__Work required__
From the entries below, output the line with "- ACT: copy_w1/copy_w2" and each following line up to and including the line with "2. Sizes. The", exactly as written.

(Entries supplied Opens)

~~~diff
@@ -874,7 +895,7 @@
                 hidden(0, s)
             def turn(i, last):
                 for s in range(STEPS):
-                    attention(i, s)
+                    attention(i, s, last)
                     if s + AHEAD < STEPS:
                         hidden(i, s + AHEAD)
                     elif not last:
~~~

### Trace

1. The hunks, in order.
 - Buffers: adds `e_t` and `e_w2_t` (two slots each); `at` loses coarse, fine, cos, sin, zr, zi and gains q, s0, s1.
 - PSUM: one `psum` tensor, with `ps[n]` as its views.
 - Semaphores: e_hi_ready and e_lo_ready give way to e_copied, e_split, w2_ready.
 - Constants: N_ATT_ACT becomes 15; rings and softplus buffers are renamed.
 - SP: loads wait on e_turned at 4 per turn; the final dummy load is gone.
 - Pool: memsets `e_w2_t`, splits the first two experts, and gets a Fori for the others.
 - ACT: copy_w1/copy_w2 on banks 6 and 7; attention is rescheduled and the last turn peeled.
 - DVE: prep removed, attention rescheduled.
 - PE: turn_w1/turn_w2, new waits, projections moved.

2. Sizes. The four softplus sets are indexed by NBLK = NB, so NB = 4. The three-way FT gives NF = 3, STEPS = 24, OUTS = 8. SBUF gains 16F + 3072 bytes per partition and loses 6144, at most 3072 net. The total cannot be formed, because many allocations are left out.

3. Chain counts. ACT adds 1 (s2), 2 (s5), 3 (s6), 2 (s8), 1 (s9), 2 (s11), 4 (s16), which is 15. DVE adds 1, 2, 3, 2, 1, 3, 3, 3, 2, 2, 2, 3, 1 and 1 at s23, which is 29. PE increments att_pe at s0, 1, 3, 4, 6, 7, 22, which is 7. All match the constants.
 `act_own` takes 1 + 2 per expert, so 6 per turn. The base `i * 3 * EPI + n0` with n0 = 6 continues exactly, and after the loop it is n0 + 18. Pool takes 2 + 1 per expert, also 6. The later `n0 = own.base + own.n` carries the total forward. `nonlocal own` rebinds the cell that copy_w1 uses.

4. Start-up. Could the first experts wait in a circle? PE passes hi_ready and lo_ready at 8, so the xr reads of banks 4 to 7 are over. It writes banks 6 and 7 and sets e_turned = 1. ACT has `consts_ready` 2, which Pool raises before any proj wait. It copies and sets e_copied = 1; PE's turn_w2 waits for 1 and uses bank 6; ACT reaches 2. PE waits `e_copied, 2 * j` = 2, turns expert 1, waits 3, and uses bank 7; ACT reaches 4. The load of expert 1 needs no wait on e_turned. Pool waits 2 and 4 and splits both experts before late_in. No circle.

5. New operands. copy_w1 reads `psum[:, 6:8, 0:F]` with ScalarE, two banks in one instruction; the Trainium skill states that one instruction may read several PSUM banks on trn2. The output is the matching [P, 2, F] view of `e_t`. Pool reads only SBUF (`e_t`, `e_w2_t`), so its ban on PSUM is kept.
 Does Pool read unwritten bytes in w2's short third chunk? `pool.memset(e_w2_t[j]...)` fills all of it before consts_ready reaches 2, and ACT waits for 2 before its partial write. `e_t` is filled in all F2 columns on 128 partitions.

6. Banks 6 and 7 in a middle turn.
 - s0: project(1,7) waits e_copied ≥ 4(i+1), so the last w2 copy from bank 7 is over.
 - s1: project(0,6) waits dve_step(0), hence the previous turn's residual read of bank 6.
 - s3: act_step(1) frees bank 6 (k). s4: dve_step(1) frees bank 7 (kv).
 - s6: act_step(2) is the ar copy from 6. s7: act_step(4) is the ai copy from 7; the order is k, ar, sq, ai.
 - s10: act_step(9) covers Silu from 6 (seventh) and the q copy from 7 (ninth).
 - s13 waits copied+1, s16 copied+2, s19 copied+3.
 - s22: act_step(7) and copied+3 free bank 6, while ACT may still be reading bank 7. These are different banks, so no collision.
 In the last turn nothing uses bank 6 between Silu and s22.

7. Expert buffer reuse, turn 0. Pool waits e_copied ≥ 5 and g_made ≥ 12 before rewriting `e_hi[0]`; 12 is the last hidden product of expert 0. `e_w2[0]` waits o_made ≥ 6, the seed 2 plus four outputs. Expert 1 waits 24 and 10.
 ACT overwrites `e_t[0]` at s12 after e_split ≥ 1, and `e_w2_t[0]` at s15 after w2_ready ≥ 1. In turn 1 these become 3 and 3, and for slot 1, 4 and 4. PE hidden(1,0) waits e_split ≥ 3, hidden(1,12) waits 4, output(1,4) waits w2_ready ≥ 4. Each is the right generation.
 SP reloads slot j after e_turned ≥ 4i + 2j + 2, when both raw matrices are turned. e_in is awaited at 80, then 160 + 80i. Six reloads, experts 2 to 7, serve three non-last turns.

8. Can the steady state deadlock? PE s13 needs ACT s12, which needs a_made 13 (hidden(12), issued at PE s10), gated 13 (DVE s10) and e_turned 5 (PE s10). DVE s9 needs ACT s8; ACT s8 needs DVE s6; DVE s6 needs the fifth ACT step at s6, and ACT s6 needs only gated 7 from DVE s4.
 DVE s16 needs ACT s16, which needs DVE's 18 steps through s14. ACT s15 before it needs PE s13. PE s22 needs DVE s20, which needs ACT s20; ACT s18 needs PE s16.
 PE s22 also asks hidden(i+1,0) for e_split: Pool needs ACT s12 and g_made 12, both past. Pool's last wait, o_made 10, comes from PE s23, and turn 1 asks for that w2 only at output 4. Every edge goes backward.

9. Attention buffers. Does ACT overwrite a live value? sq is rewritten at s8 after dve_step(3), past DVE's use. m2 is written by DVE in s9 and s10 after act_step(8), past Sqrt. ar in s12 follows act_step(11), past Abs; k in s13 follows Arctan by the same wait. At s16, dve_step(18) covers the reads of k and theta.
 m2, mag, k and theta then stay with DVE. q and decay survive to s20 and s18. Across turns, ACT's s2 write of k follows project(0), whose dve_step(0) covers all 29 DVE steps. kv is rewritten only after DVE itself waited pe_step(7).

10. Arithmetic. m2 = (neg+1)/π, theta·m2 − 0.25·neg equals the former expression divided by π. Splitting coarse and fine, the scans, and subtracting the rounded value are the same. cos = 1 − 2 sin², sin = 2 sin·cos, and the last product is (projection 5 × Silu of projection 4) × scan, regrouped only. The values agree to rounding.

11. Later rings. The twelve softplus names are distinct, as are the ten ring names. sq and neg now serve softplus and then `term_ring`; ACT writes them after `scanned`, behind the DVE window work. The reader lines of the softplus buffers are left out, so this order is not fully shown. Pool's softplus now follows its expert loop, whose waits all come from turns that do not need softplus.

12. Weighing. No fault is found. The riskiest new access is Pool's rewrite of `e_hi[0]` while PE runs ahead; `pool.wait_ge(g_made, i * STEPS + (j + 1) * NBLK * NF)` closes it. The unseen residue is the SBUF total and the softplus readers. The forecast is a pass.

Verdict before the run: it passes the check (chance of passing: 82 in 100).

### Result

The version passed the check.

(Entries supplied Closes)

__The answer__
 - ACT: copy_w1/copy_w2 on banks 6 and 7; attention is rescheduled and the last turn peeled.
 - DVE: prep removed, attention rescheduled.
 - PE: turn_w1/turn_w2, new waits, projections moved.

2. Sizes. The four softplus sets are indexed by NBLK = NB, so NB = 4. The three-way FT gives NF = 3, STEPS = 24, OUTS = 8. SBUF gains 16F + 3072 bytes per partition and loses 6144, at most 3072 net. The total cannot be formed, because many allocations are left out.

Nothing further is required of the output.